Despite the rather gloomy picture of the policy-practice relationship painted in the foregoing studies, there is research evidence of successful efforts by teachers to reconcile traditional practices with the demands of new policy at the classroom interface. Ha’s (2004) study of university classroom pedagogies in Vietnam and a comparative
study of foreign language classroom practices in the UK and Korea (Mitchell & Lee, 2003) reveal that although there are interactional differences in the practices of these teachers, these differences are far from being unrelated to CLT. Rather, teachers’ interpretations and practices of communicative language teaching are influenced by and in turn influence other cultural factors that are important in each context. The Vietnamese and Korean teachers in the two studies above are clearly seen as negotiating between the demands of CLT and cultural demands that inform traditional practices. Xinmin & Adamson (2003) recount the mediating and transformation processes of a grassroots teacher (Mr Yang) in the face of new curriculum demands for holistic language development (Wang 1999) through CLT and TBLT in China. Despite not jettisoning his deep rooted beliefs in a predominantly weak form of CLT against TBLT or other strong versions of CLT, Mr Yang
…judiciously selects aspects of the innovative methodology that he feels comfortable with, and that he believes will enhance student learning. He does this by examining his practices and by turning to enterprising [younger] colleagues for support and ideas. At the same time, he tailors his pedagogical innovations to match the constraints of time and the exigencies of the examination system (p. 334)
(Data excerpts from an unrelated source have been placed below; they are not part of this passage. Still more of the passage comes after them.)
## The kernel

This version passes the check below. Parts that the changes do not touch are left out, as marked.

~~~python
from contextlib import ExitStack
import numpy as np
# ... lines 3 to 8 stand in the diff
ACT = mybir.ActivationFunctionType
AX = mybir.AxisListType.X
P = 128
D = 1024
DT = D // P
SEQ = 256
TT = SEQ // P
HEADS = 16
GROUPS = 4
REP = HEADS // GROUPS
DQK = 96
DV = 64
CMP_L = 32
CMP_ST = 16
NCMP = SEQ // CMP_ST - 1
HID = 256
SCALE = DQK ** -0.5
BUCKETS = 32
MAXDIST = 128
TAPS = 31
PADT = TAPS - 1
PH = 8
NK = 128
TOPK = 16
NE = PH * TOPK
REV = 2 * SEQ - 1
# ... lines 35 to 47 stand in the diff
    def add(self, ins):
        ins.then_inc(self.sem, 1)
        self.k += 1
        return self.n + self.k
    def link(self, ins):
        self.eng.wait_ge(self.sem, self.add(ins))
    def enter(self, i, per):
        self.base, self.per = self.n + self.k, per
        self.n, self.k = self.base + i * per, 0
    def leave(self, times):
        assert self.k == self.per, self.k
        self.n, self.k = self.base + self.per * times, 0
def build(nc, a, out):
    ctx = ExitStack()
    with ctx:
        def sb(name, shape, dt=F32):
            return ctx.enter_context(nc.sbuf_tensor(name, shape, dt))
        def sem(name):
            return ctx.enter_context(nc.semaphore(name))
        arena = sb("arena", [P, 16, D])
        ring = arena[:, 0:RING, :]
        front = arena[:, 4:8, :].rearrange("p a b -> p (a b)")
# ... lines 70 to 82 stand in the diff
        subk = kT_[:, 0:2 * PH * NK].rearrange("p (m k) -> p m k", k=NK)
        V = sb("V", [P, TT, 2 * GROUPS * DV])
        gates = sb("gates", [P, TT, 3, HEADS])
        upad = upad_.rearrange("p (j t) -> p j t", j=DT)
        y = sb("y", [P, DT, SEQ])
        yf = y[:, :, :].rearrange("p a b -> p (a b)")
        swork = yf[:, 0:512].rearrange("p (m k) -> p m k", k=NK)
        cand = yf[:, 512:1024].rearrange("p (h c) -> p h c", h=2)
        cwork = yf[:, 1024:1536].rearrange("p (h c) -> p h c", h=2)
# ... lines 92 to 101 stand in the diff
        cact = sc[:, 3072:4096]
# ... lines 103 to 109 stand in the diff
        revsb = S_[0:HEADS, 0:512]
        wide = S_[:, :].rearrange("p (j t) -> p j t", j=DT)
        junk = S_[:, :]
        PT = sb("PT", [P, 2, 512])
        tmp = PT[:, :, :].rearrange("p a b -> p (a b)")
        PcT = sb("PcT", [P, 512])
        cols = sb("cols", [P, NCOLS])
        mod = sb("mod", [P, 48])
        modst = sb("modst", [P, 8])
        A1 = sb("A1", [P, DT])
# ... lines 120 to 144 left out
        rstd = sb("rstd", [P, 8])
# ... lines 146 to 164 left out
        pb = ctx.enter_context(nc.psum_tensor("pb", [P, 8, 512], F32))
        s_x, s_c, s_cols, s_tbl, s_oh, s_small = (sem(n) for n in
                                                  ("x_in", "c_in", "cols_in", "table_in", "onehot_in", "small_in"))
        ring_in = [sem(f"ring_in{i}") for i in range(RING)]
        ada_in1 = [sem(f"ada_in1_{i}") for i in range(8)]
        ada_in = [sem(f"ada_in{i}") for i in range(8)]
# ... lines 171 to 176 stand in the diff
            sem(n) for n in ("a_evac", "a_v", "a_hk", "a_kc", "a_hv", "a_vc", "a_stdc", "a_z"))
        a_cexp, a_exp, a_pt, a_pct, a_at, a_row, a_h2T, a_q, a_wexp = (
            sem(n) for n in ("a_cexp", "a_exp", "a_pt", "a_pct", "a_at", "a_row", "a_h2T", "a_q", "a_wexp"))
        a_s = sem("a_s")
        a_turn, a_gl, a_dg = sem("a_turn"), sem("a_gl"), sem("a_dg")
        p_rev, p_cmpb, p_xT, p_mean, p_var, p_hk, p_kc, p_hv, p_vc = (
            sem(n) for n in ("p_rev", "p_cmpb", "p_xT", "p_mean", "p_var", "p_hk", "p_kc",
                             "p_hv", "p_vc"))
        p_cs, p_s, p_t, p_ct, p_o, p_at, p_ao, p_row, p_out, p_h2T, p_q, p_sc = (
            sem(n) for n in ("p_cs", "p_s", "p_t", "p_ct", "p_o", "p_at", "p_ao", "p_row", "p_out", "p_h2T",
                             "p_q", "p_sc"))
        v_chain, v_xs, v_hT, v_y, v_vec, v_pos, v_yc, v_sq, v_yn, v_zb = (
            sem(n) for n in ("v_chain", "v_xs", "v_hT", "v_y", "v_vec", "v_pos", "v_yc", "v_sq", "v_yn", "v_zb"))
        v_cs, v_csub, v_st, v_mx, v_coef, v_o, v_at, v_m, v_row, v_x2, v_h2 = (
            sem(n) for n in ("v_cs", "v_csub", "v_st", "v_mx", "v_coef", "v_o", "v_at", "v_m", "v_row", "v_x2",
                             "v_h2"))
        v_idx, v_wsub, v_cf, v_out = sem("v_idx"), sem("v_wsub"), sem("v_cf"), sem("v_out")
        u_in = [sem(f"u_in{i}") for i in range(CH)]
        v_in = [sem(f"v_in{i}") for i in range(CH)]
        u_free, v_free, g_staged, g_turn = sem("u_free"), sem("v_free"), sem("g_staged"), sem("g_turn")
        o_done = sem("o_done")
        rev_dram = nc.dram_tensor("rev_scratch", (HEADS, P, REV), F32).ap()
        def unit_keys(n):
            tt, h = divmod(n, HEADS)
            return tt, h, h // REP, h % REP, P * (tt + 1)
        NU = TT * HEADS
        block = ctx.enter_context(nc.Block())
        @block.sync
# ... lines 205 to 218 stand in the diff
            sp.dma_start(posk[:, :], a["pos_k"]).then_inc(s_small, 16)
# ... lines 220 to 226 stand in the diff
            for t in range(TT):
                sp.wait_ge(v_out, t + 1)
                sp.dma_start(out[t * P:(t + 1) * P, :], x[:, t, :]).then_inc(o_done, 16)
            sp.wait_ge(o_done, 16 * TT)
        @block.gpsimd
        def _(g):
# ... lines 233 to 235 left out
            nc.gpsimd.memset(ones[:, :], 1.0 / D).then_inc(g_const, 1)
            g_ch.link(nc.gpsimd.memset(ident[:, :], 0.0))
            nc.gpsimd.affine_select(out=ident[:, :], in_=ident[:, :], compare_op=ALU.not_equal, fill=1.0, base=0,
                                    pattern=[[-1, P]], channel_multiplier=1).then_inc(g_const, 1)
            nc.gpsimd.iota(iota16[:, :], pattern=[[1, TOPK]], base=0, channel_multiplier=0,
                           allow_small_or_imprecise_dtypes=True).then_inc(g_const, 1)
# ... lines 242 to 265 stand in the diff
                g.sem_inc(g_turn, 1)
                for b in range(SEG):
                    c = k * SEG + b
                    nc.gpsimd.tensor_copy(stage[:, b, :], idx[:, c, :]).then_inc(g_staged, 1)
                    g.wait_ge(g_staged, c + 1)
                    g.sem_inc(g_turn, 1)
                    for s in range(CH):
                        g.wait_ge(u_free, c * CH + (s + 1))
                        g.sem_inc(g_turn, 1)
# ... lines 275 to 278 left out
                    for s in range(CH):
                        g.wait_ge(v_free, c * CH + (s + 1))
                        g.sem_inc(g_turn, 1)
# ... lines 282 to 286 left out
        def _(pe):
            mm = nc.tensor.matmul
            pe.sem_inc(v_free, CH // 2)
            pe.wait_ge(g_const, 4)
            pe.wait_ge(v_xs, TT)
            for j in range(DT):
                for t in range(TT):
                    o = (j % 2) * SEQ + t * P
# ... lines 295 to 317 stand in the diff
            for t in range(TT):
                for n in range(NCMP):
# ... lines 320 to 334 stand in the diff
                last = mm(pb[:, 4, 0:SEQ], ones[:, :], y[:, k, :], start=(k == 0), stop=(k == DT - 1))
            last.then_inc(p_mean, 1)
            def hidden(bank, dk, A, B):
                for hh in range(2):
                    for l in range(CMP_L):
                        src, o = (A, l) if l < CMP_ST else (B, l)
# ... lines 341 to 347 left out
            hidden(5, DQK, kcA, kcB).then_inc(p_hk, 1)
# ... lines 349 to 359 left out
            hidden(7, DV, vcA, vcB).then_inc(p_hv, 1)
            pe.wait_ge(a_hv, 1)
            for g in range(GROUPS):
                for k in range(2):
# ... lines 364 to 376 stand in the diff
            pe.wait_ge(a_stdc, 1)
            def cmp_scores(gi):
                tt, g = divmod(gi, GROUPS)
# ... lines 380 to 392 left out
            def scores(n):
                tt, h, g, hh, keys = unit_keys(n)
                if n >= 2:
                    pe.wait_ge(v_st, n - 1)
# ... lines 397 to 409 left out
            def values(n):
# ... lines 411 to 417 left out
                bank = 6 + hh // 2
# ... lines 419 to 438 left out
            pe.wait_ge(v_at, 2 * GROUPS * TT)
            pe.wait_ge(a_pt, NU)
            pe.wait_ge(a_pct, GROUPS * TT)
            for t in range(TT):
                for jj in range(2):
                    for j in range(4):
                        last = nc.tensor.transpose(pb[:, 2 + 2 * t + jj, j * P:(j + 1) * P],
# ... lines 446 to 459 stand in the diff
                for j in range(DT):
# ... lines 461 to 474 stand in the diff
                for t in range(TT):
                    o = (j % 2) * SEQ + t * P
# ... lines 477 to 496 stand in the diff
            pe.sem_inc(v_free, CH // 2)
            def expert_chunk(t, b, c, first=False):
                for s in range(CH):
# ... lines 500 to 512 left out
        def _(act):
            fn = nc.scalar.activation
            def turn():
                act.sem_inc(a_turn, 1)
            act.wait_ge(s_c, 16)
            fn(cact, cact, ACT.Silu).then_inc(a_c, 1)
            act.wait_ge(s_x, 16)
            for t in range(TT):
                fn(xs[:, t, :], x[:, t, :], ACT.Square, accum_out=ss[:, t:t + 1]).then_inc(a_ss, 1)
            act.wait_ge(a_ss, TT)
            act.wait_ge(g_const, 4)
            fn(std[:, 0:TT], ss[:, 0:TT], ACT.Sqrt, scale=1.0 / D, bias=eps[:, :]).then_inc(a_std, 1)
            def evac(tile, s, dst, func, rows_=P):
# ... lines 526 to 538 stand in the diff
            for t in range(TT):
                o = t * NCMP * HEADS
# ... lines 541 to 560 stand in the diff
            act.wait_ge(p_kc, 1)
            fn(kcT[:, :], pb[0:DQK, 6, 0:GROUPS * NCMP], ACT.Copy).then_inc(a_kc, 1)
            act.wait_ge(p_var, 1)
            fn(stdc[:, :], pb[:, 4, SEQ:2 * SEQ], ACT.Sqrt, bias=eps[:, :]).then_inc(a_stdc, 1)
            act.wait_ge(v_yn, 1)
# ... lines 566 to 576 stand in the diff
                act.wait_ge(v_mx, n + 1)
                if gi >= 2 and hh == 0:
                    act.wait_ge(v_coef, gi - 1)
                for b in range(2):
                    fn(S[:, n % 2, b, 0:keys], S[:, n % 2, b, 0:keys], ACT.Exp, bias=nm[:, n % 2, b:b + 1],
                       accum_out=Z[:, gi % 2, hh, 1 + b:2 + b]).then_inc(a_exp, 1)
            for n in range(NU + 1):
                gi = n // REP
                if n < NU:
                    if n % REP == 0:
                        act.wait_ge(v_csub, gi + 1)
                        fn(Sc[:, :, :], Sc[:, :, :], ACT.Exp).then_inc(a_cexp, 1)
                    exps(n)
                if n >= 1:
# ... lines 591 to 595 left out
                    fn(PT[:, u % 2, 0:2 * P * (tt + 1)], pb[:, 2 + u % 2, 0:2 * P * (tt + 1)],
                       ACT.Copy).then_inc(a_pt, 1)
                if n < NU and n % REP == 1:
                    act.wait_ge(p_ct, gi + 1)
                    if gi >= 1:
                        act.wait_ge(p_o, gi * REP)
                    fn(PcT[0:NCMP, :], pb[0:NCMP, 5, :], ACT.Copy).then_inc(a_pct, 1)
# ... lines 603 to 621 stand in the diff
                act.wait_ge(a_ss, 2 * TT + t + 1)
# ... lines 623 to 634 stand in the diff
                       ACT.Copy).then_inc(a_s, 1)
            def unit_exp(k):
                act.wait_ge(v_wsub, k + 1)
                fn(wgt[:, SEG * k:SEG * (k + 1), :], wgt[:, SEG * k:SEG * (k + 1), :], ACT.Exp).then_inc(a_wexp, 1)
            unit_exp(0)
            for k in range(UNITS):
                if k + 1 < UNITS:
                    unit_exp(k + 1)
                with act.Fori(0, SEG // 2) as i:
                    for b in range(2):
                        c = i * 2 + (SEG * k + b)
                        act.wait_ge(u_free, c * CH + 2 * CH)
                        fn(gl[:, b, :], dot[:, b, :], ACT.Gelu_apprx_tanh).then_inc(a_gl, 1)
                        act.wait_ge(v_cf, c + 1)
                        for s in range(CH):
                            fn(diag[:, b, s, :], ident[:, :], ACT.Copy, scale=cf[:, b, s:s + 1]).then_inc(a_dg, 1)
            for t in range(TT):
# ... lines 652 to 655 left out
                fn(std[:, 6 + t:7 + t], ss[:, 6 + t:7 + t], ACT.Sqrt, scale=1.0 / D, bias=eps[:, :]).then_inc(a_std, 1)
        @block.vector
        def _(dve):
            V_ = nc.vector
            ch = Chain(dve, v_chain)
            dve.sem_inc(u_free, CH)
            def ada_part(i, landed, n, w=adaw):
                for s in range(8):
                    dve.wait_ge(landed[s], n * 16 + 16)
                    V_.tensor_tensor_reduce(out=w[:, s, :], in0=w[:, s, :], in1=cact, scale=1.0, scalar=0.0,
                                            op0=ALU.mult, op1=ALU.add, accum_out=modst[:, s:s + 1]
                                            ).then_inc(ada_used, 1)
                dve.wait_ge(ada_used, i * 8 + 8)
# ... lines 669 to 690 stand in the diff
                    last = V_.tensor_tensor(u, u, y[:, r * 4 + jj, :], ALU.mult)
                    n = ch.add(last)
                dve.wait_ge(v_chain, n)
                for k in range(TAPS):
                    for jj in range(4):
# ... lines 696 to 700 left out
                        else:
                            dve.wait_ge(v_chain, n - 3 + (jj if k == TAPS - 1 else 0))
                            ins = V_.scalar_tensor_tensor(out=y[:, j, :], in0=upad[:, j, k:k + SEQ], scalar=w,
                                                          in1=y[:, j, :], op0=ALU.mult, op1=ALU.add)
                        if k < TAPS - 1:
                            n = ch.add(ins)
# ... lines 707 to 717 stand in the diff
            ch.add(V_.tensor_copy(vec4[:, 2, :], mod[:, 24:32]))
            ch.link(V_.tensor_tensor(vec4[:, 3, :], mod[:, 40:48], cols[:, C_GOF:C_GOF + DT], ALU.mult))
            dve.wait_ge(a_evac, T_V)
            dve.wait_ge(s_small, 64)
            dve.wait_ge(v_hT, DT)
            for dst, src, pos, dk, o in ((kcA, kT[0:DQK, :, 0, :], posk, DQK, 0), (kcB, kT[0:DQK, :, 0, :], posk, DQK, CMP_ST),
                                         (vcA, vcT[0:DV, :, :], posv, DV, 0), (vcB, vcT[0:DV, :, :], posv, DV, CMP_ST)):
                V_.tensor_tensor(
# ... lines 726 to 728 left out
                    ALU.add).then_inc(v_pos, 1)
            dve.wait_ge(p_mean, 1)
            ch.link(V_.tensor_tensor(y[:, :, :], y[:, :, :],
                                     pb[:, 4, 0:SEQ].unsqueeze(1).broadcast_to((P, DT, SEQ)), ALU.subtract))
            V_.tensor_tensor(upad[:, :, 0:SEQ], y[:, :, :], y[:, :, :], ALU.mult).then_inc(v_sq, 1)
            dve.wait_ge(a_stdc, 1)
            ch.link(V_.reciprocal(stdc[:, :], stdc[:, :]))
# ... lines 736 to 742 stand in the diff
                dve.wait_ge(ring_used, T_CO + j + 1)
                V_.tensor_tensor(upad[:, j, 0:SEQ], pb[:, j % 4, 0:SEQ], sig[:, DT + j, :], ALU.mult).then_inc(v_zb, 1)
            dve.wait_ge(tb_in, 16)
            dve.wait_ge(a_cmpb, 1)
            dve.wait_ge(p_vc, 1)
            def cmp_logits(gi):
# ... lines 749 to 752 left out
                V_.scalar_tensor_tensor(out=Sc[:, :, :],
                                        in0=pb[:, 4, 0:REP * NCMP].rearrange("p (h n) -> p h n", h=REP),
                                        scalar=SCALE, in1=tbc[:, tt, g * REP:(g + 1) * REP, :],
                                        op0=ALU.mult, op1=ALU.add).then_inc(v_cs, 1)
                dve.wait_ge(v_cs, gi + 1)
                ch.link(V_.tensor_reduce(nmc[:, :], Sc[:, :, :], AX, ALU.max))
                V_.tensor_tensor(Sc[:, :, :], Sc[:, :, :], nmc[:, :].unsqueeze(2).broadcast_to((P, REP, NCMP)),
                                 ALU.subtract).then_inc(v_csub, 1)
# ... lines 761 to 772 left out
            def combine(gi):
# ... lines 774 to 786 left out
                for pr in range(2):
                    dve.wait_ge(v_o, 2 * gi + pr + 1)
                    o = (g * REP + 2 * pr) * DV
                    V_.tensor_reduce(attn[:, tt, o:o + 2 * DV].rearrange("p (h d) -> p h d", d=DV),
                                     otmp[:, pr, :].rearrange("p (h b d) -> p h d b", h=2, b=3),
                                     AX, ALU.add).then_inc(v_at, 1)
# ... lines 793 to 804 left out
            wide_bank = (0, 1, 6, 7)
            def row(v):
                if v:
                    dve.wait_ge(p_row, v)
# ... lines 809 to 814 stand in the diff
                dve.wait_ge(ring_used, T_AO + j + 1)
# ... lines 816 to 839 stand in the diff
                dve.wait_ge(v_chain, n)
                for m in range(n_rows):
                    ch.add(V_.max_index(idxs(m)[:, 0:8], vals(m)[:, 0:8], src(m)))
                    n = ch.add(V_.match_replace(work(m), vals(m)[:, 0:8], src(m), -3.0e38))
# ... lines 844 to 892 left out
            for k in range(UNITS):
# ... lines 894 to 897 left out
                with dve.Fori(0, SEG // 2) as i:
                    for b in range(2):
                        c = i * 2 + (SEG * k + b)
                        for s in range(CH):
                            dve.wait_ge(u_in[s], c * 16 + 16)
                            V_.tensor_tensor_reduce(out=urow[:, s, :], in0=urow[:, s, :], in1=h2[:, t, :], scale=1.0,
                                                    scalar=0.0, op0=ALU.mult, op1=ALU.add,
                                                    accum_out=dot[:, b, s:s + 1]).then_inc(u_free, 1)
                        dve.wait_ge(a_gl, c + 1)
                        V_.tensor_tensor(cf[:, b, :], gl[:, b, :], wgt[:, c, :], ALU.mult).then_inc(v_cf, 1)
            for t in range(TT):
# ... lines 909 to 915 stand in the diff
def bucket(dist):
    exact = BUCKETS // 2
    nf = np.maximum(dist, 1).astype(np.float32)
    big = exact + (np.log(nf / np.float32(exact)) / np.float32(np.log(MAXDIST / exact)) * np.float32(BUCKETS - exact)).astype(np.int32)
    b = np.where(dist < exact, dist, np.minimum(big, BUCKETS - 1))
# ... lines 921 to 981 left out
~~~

While the major thrust of the study is to challenge the portrayal, in the literature, of English language teachers in China as mere transmitters of grammatical knowledge bound by textbooks (Maley, 1990; Zhang, 2001) it raises the important issue of how policy implementation can be largely facilitated from a bottom-up perspective, but also through making concessions by taking on board, rather than completely ignoring or rejecting existing practices, as has been the case in many contexts.